ALEENA DAVISON 3

«Cariño, he buscado por todas partes, no lo encuentro».

Cerré los ojos con fuerza. «¿Estás segura de que has mirado en todas partes?».

«Sí, lo he comprobado».

Apoyé la cabeza contra la pared y me agarré el pelo con la mano. «Quizás debería entrar y buscarlo yo misma. Puede que todavía esté ahí...».

«No, no vengas». La voz de Molly se volvió suave y seria. «Gary ya ha avisado al personal, si apareces, deben llamar a la policía. Si alguien se niega, podría ser despedido. Seguiré buscando y te lo haré saber, ¿de acuerdo?».

Me sequé las mejillas, cansada de las malditas lágrimas que no dejaban de brotar.

«Está bien, te he entendido».

Colgué el teléfono y me retiré a la pequeña cama que casi ocupaba todo el espacio. Llamar «habitación» a este armario era demasiado generoso. Si querías un poco de privacidad en Manhattan, necesitabas un sueldo con más ceros de los que yo había visto jamás. Tenía una compañera de piso y, aunque nos las arreglábamos para encajar, tener un segundo dormitorio era una quimera.

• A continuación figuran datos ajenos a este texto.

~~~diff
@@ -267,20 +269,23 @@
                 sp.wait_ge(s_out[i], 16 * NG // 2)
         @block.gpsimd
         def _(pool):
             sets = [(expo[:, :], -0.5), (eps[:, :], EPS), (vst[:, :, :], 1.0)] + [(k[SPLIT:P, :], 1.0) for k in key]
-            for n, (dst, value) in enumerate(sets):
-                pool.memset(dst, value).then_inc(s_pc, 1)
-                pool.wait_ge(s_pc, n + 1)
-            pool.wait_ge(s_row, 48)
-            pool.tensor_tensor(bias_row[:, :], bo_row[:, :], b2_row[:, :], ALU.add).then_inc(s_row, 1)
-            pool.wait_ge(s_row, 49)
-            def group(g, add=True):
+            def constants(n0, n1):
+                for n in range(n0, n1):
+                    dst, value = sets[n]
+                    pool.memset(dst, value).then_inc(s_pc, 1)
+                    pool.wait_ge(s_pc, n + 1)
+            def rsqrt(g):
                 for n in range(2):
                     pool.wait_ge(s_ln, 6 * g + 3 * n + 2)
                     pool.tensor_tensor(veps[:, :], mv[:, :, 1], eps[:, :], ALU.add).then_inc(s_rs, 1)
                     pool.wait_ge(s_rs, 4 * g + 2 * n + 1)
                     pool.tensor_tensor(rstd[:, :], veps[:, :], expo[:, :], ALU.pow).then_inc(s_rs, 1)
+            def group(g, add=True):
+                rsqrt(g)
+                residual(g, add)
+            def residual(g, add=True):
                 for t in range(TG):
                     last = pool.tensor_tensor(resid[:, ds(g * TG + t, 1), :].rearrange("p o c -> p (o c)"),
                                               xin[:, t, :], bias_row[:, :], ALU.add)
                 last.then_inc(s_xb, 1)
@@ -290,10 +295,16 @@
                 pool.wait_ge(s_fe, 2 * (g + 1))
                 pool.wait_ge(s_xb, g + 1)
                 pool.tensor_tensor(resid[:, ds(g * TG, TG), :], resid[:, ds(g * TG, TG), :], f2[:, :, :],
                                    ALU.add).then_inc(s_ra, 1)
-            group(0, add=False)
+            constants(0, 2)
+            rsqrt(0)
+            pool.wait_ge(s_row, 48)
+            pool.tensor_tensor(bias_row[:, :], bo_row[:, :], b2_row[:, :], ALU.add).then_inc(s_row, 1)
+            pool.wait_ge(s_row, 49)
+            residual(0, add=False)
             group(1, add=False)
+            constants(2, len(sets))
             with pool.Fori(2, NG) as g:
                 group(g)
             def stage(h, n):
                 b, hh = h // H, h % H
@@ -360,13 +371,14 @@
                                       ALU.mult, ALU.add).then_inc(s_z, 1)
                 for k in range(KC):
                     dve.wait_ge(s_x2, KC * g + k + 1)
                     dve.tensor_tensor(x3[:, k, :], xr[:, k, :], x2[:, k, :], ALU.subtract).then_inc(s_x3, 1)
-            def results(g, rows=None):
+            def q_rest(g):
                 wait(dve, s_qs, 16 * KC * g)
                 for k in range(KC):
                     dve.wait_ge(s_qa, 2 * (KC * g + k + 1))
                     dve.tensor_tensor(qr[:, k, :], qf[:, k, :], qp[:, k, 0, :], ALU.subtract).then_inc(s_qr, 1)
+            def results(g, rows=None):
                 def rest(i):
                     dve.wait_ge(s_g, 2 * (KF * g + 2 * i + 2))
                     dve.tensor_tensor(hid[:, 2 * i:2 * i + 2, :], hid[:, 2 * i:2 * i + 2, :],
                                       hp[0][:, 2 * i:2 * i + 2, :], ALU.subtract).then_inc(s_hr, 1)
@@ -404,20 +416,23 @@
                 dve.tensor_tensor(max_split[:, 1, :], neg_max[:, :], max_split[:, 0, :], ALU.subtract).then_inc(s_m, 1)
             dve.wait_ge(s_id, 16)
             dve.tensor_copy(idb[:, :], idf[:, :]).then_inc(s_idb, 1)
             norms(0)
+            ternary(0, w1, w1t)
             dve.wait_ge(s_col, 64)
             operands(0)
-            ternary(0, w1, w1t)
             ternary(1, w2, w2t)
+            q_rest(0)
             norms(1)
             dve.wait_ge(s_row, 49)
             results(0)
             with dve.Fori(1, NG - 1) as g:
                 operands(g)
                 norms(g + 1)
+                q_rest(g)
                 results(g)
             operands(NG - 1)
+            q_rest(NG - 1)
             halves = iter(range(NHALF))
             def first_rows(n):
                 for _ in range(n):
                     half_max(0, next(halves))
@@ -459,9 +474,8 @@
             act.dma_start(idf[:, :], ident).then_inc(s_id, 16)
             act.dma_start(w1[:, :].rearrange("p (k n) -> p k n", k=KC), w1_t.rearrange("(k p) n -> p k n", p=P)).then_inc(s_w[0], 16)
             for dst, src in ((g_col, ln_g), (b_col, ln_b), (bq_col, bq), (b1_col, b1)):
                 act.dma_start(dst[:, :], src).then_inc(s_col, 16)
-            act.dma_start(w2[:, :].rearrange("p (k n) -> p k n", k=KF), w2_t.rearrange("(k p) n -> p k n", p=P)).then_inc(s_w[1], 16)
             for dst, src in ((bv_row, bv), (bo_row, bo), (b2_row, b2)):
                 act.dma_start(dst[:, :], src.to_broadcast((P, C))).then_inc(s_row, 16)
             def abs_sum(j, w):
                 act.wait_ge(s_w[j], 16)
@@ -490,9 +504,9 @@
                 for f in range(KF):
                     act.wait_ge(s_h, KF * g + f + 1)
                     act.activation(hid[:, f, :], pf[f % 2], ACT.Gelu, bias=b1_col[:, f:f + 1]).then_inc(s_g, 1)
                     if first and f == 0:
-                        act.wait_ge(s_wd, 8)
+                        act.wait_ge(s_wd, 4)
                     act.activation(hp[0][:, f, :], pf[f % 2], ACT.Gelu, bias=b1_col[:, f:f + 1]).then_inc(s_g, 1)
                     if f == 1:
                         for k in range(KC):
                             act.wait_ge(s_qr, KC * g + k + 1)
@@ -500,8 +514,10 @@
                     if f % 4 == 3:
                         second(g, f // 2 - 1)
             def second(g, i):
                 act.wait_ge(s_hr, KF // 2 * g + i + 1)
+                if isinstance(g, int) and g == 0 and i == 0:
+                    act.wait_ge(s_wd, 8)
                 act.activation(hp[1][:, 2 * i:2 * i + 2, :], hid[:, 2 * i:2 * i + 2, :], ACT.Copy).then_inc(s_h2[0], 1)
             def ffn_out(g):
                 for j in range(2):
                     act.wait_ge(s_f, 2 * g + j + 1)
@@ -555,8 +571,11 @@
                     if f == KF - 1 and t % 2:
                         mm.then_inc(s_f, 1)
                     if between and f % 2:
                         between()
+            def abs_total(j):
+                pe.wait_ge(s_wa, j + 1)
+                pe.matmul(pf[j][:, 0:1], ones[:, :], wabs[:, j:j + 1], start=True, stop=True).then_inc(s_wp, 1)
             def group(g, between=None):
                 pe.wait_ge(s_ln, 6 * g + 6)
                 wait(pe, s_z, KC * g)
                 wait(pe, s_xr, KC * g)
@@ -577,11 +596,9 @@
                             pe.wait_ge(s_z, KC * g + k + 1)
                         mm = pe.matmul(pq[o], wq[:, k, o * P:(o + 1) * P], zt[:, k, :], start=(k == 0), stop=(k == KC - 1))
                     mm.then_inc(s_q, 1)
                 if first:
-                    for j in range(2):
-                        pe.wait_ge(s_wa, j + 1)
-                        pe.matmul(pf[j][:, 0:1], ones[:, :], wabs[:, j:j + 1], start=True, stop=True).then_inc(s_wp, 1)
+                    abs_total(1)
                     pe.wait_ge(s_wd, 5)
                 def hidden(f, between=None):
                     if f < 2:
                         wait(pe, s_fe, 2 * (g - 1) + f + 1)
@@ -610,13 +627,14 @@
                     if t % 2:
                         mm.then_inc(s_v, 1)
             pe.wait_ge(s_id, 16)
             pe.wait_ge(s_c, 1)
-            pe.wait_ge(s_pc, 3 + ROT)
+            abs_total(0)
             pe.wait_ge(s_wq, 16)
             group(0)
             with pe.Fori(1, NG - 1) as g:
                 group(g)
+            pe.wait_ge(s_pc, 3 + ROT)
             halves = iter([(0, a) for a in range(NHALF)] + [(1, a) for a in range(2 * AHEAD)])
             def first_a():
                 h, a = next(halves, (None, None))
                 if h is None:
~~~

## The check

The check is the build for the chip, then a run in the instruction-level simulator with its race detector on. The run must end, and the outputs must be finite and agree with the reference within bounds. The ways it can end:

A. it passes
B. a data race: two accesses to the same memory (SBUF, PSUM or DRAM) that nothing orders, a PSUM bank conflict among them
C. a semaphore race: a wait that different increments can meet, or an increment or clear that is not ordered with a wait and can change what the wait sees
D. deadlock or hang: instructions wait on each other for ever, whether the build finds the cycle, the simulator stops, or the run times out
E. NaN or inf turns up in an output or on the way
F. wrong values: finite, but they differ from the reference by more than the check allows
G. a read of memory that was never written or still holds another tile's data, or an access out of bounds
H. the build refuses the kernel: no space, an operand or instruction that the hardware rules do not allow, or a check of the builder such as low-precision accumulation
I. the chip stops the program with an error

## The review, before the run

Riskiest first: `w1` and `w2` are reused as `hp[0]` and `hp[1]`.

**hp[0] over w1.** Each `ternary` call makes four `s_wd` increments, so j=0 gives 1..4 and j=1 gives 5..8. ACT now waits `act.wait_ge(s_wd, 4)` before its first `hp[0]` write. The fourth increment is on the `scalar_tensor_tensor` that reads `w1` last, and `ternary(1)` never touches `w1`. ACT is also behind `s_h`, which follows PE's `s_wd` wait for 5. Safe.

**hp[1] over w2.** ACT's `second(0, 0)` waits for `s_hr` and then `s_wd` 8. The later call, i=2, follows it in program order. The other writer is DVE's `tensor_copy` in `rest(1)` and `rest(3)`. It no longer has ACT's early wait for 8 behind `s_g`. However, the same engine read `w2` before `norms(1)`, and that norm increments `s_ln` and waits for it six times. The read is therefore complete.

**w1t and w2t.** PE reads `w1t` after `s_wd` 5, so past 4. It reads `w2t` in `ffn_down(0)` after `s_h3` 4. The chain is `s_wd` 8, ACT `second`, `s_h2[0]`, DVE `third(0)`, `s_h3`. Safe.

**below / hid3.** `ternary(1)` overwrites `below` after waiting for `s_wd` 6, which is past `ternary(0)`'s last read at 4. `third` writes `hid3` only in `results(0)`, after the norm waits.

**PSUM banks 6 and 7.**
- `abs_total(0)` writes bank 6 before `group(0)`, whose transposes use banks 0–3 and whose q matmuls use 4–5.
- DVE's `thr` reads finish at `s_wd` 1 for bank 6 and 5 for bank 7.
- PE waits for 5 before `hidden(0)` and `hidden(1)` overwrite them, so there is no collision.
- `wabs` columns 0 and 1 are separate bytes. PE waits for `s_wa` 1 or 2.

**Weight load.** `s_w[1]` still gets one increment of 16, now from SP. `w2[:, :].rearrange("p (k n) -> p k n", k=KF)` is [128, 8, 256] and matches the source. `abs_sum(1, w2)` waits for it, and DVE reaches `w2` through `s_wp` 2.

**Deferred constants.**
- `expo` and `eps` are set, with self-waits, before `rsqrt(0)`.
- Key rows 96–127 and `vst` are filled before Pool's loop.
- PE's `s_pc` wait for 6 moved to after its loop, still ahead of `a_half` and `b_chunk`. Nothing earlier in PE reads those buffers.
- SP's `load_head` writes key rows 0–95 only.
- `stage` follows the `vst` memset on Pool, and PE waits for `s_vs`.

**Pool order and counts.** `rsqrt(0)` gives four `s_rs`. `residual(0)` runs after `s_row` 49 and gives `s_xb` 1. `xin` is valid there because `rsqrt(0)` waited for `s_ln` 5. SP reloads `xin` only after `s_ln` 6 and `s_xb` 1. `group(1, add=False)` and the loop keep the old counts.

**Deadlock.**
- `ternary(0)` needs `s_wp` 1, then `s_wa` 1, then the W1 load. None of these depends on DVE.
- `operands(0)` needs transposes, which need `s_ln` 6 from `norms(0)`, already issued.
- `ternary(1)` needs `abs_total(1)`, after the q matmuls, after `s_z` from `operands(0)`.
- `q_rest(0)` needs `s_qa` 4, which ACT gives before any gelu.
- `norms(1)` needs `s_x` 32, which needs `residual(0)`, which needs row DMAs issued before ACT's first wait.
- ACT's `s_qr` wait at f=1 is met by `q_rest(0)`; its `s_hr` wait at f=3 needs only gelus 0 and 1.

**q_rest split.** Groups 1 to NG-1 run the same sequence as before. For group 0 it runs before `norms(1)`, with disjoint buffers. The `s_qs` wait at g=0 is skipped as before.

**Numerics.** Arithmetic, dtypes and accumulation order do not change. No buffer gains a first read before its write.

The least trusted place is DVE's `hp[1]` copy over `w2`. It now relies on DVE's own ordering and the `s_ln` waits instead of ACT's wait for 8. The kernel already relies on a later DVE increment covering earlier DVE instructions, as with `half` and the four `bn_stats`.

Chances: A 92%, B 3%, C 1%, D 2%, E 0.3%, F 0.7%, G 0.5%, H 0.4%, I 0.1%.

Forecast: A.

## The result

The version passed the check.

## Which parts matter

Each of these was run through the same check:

Cuando me mudé aquí, no estaba preparada para lo diferente que se sentía todo.

El lugar en el que vivía ahora con mi compañera de piso era más o menos del tamaño de mi salón en casa. Cualquiera que nunca haya vivido en Nueva York no lo entiende, un apartamento de 74 metros cuadrados es prácticamente un palacio, y tu cuenta bancaria lo agradecerá.

Tumbada en la cama, contemplaba la deprimente vista del callejón y no podía evitar recordar lo diferente que era todo en mi casa.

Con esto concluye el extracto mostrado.